Selling Womanhood: The Medieval Conceptualization, Capitalization, and Concealment of Women's Bodies
In TWO Parts - Part TWO
This is the second part of a two-part essay, please be sure to read part one to fully understand the paradigms within:
Part Two
Concealment in Favor of Continuation
As women’s work became firmly affixed to the domestic sphere, so too did the reductive language identifying the economical labor they contributed. When once a woman would have been given full credit for baking the bread on your table—Old English bæcestre—by the early Modern period, that same woman would have been identified instead as the baker’s-wife. The woman who poured your ale in Anglo-Saxon England? A tæppestre. The woman who poured your beer in Early Modern England? An ale-wife.1 This progressive concealment of women’s labor achieved many nefarious outcomes that still impact us today, but perhaps most insidious of all is the convergence of the laws of the patriarchy-contrived Market with the laws of Human Nature.2
Any historian writing of Medieval women will tell you they’ve read some rendition of the following line a heartbreaking amount of times: not much is known about her.
She has been lost to us.
Evidence of her life is scant.
The consumption of women’s labor into gender identity allowed the labor performed—regardless of how demanding it may have been—to be framed as duty provided rather than labor prescribed. Women such as Yolande of Aragon and Isabelle Duchess of Burgundy, who were integral to the shifting power dynamics of medieval England and France in the 15th century, are known to us because of the privileges afforded to them through both class and gender performance, however, a measly handful of biographies each remind us the implied insignificance of the role women played in the grander scheme of culture-shaping events.

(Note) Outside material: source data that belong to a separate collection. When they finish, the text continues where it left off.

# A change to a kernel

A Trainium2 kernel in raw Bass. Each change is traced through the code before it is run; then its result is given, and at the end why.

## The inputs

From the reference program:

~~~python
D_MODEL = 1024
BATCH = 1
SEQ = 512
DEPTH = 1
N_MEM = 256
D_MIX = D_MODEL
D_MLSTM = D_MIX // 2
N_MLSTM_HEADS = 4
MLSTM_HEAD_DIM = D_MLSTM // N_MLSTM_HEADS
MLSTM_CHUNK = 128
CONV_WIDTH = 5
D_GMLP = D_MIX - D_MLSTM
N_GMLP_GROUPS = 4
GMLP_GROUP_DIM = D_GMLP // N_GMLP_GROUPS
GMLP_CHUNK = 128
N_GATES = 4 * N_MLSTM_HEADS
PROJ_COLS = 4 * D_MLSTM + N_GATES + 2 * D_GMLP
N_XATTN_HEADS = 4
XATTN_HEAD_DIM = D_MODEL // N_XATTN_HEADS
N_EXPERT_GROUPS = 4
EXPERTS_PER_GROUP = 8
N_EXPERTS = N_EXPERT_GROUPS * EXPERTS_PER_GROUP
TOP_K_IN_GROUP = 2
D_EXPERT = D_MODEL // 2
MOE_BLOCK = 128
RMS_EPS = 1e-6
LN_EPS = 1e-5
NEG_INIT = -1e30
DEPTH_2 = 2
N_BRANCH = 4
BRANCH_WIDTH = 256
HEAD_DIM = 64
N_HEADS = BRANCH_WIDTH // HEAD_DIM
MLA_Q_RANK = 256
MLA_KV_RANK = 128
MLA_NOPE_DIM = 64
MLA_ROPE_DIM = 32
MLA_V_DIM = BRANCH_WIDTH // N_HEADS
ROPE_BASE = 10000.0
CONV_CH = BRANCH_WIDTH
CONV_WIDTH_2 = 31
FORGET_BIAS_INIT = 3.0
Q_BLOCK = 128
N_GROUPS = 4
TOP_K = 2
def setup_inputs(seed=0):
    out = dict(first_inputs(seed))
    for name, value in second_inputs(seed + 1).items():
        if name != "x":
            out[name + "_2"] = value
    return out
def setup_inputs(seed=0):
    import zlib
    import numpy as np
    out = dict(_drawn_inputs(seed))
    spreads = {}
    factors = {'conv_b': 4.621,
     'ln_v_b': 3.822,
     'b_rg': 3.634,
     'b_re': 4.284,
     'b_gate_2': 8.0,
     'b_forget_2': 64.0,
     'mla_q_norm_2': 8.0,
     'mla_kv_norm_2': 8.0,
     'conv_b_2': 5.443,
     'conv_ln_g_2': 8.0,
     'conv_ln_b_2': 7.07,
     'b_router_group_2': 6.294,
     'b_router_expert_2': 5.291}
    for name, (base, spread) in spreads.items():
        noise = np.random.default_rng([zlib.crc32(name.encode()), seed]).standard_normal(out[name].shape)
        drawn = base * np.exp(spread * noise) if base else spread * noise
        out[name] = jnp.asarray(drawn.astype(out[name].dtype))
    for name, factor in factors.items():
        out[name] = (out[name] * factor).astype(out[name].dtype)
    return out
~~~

Outside of the privileged few, most women are lost to us because as patriarchy progressed, women were pressed further into gendered servitude deemed unworthy of note by the very same patriarchs recording history. Layers of feminine influence washed from patriarchal annals allow the stories of brutal domination to be positioned as the natural unfolding of human development instead of the intentional outcome of violent hierarchies. We need not look far to witness this very same devastation and framing today.

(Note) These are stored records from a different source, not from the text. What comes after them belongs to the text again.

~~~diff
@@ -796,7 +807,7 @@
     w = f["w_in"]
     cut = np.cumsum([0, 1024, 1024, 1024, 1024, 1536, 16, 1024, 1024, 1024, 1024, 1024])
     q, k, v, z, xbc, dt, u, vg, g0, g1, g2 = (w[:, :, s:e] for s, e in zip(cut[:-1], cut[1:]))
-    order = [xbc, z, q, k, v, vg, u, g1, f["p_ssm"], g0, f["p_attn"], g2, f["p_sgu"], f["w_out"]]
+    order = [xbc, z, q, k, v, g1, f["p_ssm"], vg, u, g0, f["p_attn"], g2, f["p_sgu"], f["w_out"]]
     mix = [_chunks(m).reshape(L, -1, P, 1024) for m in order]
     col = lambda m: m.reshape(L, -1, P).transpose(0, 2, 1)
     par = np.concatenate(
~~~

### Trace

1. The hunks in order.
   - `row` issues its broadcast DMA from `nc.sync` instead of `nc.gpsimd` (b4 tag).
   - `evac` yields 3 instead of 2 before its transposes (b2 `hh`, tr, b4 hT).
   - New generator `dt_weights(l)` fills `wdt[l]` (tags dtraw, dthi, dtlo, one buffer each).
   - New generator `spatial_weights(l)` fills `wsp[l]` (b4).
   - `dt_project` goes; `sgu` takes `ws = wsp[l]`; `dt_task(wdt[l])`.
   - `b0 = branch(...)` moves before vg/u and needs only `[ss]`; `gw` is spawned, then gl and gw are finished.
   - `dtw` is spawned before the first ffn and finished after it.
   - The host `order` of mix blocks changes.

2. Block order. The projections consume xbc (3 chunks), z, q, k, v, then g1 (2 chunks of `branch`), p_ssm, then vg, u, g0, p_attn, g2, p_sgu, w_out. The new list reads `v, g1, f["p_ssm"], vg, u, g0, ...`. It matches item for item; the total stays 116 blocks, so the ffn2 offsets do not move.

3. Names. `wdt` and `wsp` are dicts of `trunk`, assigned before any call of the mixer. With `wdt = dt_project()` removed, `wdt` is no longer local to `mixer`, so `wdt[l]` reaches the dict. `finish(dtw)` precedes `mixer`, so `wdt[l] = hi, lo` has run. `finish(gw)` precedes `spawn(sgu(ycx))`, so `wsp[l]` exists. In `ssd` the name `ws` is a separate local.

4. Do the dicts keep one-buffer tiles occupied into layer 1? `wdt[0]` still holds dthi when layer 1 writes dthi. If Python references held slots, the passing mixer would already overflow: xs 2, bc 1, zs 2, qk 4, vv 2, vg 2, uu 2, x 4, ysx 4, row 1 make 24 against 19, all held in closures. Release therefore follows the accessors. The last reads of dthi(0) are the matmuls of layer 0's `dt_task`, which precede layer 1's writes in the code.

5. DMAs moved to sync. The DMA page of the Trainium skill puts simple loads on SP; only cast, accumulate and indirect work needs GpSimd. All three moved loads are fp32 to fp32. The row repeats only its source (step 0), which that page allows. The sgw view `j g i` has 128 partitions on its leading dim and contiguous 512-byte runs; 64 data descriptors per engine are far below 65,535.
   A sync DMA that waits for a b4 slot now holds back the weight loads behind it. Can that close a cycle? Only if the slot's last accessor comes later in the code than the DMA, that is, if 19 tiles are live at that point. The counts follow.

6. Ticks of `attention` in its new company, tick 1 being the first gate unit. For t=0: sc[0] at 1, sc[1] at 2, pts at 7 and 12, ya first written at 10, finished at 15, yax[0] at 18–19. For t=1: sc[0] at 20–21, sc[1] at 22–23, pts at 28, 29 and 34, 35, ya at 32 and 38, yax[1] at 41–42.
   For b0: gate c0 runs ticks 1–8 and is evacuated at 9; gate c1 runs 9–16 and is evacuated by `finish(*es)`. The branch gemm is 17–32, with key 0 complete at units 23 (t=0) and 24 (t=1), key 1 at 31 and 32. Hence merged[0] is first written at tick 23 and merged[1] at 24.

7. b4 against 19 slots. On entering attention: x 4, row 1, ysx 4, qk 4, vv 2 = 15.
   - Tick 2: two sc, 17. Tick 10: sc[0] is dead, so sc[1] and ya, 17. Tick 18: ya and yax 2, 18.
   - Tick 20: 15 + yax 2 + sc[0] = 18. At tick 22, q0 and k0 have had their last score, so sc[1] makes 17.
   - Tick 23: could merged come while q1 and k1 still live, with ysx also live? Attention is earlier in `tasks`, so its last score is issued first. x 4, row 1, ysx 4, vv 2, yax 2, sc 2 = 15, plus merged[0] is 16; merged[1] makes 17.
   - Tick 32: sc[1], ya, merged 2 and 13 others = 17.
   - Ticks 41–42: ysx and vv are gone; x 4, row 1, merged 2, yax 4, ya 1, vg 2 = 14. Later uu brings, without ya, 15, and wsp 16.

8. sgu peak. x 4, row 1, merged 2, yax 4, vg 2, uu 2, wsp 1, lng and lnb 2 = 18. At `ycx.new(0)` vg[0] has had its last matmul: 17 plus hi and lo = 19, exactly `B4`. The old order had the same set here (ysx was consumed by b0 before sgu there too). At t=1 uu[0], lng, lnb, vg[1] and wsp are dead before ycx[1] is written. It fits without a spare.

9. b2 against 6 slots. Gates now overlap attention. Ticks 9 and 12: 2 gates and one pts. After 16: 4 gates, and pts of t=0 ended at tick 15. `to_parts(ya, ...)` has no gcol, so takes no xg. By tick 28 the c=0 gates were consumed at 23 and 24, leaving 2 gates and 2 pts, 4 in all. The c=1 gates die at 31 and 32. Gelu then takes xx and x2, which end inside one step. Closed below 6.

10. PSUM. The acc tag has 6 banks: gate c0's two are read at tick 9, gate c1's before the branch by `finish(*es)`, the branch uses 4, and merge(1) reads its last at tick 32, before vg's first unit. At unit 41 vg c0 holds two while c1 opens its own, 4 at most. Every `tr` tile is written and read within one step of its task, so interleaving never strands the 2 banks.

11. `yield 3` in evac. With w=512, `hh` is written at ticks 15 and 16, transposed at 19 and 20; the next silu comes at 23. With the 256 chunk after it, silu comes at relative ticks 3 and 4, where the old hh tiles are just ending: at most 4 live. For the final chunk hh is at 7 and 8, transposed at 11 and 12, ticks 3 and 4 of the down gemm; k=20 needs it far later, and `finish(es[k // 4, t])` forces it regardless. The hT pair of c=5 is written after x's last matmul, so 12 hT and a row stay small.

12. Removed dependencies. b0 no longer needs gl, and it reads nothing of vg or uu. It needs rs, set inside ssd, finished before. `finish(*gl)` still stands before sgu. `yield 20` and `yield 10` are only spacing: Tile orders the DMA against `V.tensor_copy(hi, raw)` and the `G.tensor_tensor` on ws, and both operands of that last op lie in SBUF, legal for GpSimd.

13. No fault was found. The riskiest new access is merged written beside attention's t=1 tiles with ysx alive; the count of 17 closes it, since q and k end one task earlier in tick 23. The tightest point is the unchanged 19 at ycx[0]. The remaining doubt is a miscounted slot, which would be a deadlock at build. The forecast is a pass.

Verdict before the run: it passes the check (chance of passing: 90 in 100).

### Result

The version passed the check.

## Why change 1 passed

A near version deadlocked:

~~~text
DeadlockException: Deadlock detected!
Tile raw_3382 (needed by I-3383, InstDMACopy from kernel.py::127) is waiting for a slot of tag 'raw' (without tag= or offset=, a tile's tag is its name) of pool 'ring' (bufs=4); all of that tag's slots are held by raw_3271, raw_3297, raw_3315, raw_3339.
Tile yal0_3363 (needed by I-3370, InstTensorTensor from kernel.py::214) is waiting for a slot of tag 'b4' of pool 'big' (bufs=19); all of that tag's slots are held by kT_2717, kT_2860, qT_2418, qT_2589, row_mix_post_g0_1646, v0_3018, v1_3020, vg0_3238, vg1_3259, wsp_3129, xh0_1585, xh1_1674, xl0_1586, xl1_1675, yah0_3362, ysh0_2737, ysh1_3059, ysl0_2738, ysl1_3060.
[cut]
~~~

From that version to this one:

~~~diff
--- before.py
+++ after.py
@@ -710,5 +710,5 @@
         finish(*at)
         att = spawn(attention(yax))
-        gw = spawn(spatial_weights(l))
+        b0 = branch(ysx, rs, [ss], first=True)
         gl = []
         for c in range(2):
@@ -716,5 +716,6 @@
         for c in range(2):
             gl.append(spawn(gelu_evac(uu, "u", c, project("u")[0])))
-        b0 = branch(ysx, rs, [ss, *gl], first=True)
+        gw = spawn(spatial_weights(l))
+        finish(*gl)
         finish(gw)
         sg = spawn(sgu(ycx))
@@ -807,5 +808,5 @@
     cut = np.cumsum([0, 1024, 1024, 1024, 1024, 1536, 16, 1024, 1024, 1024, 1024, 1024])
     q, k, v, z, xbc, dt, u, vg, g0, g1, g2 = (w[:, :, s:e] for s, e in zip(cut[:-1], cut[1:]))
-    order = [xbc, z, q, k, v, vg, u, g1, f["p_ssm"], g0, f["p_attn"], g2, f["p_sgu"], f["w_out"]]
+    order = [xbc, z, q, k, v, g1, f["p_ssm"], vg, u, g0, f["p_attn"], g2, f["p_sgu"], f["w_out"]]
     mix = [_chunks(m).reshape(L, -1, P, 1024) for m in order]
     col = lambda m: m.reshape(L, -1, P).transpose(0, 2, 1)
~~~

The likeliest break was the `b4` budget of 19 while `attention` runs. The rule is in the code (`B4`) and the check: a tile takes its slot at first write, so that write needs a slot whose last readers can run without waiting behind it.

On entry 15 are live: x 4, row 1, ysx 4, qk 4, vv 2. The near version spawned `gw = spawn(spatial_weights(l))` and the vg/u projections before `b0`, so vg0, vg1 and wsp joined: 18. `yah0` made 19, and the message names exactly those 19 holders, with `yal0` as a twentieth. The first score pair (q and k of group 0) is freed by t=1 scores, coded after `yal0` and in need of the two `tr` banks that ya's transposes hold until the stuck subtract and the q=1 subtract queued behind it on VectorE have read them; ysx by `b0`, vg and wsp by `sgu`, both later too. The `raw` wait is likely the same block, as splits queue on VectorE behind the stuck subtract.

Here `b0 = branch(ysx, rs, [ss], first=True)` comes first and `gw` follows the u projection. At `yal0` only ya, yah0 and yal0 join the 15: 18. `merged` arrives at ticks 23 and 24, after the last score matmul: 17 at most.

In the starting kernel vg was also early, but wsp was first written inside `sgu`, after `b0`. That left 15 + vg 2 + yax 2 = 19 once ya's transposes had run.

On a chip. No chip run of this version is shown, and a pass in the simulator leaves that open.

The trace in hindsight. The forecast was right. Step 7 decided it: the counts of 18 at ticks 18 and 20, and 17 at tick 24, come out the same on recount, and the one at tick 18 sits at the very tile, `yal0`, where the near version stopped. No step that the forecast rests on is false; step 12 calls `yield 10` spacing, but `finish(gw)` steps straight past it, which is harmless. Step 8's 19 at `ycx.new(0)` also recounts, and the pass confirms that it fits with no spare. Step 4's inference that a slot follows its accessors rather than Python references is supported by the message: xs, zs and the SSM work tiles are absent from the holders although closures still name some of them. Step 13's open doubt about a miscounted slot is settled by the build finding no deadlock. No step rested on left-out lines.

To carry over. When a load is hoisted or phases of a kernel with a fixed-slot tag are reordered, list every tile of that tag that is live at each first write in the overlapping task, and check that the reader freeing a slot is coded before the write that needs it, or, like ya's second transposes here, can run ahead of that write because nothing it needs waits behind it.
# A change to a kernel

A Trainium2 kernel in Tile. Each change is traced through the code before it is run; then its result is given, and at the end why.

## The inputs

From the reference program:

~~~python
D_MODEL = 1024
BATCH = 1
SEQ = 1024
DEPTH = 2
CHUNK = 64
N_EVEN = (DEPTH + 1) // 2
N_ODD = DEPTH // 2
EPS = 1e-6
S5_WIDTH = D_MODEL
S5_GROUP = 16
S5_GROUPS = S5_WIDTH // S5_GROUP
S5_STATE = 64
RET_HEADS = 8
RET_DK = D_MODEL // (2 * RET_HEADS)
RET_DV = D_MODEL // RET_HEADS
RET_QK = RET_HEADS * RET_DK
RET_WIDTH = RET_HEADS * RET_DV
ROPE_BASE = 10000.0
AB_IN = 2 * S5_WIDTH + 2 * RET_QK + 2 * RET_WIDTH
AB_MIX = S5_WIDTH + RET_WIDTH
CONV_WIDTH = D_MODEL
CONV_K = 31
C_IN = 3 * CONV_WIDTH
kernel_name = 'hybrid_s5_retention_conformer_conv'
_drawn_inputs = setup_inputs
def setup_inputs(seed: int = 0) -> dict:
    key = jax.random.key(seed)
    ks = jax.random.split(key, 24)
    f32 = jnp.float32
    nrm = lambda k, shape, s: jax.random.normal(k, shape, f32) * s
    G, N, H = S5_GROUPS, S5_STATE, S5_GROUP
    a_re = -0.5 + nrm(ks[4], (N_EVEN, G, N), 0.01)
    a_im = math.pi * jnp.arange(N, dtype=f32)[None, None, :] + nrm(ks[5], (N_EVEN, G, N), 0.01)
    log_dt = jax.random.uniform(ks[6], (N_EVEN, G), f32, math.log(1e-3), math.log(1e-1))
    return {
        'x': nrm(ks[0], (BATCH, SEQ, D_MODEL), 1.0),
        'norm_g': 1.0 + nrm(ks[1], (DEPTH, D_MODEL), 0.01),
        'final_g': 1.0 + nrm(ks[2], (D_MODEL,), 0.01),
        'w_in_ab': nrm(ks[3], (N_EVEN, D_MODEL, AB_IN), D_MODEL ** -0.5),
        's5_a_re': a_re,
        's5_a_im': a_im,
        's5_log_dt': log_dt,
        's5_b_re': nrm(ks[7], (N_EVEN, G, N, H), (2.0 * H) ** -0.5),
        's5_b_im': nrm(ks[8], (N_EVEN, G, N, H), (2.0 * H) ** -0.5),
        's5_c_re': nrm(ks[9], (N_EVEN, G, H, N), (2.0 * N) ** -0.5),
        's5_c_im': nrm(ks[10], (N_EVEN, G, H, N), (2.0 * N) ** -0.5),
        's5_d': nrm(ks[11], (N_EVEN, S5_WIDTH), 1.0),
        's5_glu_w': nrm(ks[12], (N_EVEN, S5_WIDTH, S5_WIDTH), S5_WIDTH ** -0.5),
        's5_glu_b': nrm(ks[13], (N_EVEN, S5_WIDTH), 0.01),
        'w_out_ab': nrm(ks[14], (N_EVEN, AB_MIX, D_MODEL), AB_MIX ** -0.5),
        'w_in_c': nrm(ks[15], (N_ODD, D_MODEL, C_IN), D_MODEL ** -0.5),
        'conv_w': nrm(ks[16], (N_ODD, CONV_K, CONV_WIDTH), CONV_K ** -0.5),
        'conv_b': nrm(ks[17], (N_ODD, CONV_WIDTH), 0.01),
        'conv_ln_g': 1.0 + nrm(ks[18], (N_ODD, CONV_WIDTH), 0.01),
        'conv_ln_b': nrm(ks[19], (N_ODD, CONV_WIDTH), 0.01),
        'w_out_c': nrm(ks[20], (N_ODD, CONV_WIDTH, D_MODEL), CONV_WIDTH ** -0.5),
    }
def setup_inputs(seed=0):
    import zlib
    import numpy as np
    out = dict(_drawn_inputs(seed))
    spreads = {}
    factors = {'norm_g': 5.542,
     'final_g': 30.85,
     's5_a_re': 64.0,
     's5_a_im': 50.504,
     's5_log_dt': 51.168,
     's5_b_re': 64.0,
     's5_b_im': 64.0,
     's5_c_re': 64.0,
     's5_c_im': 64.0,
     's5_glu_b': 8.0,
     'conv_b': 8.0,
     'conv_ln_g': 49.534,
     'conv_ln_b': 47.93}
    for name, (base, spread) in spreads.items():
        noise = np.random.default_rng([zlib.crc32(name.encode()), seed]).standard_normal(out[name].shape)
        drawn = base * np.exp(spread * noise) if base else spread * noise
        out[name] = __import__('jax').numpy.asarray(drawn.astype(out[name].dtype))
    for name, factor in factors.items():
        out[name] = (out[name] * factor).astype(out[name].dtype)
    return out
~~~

I don’t believe it too generous to say that without the support of Yolande of Aragon, Charles VII of France would have been unable to resist, and ultimately rout the English to bring about a long-desired end to The Hundred Years War. Of course, as any event in history, it is far more nuanced than that with endless contributing factors, but for a moment let us witness Yolande’s labor.
Afforded unearned privileges at birth, class constructs of the time dictated that the daughter of kings and queens would marry well. In her socially dependent position of Duchess of Anjou, this meant the actions she undertook to further her country’s sovereignty were often framed as duties conducted as expected. In reality? These moments should have been heavily recorded to witness a deviation from the assumed and implied gender norms of the time, but an influence such as Yolande’s would not serve the framework of male supremacy and the biases they wished to enforce.
Yolande’s intelligence and forward thinking can easily be read into the historical space that is allotted to her. Young Charles—like many young men steeped in privilege yet denied divine patriarchal power—exhibited a tendency to react without reflection, often ostracizing vital members of the nobility whose support was necessary to his cause.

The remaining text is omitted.